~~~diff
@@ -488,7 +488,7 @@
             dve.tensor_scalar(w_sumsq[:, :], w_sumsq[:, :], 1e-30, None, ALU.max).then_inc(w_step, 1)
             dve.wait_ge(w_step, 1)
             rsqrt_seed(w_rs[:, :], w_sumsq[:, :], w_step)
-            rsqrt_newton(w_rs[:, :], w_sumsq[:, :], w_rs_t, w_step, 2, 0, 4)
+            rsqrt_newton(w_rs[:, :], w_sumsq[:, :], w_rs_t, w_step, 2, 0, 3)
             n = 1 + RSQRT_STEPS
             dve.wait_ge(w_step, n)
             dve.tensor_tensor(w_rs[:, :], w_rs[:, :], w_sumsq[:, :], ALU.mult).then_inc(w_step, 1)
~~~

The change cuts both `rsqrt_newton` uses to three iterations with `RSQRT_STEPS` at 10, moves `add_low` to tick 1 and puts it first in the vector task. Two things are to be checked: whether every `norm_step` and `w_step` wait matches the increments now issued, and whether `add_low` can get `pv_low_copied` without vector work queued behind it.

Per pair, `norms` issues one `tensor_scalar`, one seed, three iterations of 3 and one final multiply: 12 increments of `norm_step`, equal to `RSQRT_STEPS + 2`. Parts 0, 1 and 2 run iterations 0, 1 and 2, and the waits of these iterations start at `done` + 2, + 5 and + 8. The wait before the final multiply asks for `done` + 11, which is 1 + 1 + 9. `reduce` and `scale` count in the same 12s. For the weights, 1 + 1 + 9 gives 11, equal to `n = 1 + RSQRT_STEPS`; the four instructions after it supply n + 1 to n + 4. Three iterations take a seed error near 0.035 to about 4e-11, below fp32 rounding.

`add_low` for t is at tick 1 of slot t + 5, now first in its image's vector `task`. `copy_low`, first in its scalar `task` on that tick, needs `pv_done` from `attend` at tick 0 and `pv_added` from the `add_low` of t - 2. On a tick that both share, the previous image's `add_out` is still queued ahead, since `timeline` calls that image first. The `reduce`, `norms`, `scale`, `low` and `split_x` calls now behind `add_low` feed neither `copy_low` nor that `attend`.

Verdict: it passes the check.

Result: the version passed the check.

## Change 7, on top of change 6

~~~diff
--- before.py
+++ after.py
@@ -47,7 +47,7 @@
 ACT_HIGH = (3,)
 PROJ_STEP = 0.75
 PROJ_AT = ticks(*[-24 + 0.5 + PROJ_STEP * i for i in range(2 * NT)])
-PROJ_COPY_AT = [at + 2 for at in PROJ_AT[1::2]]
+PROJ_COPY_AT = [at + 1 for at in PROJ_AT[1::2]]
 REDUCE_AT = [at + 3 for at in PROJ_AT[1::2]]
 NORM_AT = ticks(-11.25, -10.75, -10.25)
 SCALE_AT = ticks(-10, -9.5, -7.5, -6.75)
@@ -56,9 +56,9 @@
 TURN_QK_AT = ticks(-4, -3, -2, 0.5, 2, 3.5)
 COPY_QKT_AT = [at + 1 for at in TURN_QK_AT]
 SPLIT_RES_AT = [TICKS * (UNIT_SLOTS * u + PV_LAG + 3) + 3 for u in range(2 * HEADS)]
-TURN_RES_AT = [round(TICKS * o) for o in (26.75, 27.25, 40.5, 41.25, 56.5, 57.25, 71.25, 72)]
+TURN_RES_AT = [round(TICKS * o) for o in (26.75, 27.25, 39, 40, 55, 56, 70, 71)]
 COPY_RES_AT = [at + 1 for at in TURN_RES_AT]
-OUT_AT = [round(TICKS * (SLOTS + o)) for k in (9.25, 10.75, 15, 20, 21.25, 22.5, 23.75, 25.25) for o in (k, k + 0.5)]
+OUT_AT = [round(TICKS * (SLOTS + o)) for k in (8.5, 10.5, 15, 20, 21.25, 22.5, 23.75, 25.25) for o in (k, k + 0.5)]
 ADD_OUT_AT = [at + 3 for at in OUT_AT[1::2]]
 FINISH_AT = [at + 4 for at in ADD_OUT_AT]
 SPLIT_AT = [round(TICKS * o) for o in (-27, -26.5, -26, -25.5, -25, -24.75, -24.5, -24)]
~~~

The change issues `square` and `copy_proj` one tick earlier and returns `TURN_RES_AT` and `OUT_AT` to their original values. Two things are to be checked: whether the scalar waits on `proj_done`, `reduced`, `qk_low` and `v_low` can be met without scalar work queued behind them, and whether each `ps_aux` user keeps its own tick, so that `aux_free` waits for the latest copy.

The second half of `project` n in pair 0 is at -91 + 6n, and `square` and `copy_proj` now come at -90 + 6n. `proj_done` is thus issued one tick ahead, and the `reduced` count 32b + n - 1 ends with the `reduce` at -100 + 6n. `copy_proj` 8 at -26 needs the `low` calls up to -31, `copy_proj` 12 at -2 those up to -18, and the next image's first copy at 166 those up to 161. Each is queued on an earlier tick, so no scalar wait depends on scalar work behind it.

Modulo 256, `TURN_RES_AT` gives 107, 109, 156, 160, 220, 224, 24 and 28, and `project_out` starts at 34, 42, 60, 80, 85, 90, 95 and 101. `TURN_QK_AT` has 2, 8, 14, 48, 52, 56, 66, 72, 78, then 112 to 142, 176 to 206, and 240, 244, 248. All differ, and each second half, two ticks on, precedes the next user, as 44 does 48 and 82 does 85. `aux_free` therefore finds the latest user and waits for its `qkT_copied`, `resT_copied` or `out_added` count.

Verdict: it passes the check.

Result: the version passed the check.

Task objective >>
Go through the listing, and whenever a line contains the string "both", copy that line.

Answer to the problem >>
The change cuts both `rsqrt_newton` uses to three iterations with `RSQRT_STEPS` at 10, moves `add_low` to tick 1 and puts it first in the vector task. Two things are to be checked: whether every `norm_step` and `w_step` wait matches the increments now issued, and whether `add_low` can get `pv_low_copied` without vector work queued behind it.
`add_low` for t is at tick 1 of slot t + 5, now first in its image's vector `task`. `copy_low`, first in its scalar `task` on that tick, needs `pv_done` from `attend` at tick 0 and `pv_added` from the `add_low` of t - 2. On a tick that both share, the previous image's `add_out` is still queued ahead, since `timeline` calls that image first. The `reduce`, `norms`, `scale`, `low` and `split_x` calls now behind `add_low` feed neither `copy_low` nor that `attend`.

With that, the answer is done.